Lastly, you then feed this into your axis. Instead of ticks(numTicks) which is only a hint to d3 apparently, you call tickValues() instead.
I learned the hard way that your tickValues have to match your data exactly for ordinal scales. This may or may not be as helpful for linear scales, but I thought I'd share it anyways.
Hope this helps.
Pat
You can fix this by replacing the x.ticks(11) with your desired array.
So if your code looks like this and x is your linear scale:
chart.selectAll("line")
.data(x.ticks(11))
.enter()
.append("line")
.attr("x1", x)
.attr("x2", x)
.attr("y1", 0)
.attr("y2",120)
.style("stroke", "#CCC");
You can replace x.ticks(11) with your array:
var desiredArray = [0, 25, 50, 75, 100, 125, 150, 175, 200, 225, 250]
chart.selectAll("line")
.data(desiredArray)
.enter()
.append("line")
.attr("x1", x)
.attr("x2", x)
.attr("y1", 0)
.attr("y2",120)
.style("stroke", "#CCC");
The linear scale will automatically place your desired axes based on your input.

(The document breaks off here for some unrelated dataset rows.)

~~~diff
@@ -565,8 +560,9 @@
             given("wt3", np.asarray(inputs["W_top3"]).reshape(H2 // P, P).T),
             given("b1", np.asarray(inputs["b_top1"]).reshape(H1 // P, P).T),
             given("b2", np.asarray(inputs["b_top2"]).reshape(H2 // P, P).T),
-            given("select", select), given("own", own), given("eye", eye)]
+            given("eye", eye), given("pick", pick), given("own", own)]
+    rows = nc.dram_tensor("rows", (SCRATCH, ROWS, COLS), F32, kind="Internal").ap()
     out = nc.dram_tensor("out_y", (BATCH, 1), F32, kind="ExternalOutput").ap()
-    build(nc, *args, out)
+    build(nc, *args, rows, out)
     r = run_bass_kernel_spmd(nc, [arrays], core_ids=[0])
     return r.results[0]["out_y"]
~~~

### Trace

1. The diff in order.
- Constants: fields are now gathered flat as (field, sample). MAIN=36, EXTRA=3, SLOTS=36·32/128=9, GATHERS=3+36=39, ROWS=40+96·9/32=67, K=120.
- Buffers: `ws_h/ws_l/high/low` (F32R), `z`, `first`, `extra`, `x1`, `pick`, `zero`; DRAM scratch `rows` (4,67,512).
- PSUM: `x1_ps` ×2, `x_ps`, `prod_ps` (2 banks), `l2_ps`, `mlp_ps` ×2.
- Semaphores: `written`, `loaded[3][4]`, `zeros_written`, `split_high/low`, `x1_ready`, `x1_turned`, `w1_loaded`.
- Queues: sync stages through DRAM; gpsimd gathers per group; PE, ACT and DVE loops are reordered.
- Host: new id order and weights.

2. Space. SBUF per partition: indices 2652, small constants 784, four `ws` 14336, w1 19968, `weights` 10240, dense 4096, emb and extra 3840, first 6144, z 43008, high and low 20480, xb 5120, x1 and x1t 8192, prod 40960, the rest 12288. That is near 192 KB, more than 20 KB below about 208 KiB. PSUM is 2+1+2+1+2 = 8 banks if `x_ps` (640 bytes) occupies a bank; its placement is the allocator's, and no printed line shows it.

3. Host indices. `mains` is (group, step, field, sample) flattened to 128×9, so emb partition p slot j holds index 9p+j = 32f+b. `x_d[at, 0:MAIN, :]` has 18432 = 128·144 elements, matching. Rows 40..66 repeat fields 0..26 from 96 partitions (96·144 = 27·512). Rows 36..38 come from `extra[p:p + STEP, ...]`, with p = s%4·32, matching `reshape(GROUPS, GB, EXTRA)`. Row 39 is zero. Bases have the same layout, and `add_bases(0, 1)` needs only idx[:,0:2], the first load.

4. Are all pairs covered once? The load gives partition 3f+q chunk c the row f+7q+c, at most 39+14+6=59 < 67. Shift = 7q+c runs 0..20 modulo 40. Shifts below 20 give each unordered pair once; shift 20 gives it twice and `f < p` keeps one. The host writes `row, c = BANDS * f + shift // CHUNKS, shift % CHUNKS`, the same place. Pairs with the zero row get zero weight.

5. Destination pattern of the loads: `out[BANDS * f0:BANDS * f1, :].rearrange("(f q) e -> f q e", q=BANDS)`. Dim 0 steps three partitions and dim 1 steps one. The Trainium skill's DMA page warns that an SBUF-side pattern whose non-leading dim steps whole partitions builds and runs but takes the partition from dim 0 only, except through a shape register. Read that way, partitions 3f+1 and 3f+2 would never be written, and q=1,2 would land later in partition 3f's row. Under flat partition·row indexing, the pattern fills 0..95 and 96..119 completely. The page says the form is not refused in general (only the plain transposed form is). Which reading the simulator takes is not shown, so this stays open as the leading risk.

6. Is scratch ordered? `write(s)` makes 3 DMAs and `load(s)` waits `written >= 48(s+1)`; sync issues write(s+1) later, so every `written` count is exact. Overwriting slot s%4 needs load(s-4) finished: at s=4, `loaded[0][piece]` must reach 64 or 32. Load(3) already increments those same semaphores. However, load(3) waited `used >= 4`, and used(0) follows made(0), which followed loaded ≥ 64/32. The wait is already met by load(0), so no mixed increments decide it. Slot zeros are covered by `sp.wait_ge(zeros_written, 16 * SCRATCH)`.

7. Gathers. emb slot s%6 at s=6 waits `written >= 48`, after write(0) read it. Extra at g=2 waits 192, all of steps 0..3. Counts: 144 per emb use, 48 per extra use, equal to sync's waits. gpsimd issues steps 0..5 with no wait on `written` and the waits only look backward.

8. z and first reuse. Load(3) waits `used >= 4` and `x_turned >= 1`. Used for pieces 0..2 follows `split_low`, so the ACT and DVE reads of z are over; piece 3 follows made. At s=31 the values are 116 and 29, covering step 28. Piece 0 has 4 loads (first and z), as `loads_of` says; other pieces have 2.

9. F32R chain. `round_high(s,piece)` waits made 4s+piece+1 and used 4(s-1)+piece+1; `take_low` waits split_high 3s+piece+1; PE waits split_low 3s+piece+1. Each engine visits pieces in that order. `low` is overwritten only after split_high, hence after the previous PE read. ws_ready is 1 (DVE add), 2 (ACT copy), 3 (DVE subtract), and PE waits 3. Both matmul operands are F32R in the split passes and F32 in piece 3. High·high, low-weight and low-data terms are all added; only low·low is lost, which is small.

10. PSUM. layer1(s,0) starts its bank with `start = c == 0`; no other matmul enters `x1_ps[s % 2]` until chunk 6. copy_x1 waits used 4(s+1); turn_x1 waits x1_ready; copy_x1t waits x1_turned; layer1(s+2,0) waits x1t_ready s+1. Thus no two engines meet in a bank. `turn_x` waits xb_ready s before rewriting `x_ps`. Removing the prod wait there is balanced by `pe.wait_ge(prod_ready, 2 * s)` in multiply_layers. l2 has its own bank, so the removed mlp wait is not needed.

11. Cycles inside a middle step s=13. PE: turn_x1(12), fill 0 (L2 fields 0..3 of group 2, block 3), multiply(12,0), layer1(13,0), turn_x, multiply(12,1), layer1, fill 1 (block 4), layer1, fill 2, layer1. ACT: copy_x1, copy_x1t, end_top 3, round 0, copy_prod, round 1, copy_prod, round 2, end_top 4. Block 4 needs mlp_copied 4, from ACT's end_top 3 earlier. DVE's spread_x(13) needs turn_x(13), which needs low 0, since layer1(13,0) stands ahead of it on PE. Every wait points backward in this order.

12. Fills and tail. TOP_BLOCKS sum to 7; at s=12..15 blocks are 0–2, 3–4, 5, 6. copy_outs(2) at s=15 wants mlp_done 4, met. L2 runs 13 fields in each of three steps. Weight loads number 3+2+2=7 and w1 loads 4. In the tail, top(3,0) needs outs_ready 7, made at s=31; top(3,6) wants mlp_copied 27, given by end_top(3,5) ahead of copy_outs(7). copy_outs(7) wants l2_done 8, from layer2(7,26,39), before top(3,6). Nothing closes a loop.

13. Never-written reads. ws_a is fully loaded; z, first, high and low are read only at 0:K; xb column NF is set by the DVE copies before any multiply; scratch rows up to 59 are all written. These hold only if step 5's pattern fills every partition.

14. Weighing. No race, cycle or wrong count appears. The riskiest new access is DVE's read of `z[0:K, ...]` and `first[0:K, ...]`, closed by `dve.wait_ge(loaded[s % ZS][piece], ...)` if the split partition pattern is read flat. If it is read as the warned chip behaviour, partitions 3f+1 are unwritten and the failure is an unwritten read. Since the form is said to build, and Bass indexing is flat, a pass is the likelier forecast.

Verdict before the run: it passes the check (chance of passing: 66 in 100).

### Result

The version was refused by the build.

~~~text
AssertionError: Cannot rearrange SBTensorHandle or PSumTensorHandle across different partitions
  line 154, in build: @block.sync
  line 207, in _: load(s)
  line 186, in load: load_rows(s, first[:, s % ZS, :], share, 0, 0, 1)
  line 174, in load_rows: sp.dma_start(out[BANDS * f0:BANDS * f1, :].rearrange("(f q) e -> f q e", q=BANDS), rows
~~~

The reason why the ticks() isn't giving you your desired separation is because d3 just treats ticks() as a suggestion.
axis.tickvalues((function(last, values) {
var myArray = [0];
for(var i = 1; i < values; i++) {
myArray.push(last*i/(values-1))
}
return myArray;
})(250, 11));
This should give you an evenly spaced out array for specifying the number of tick values you want in a particular range.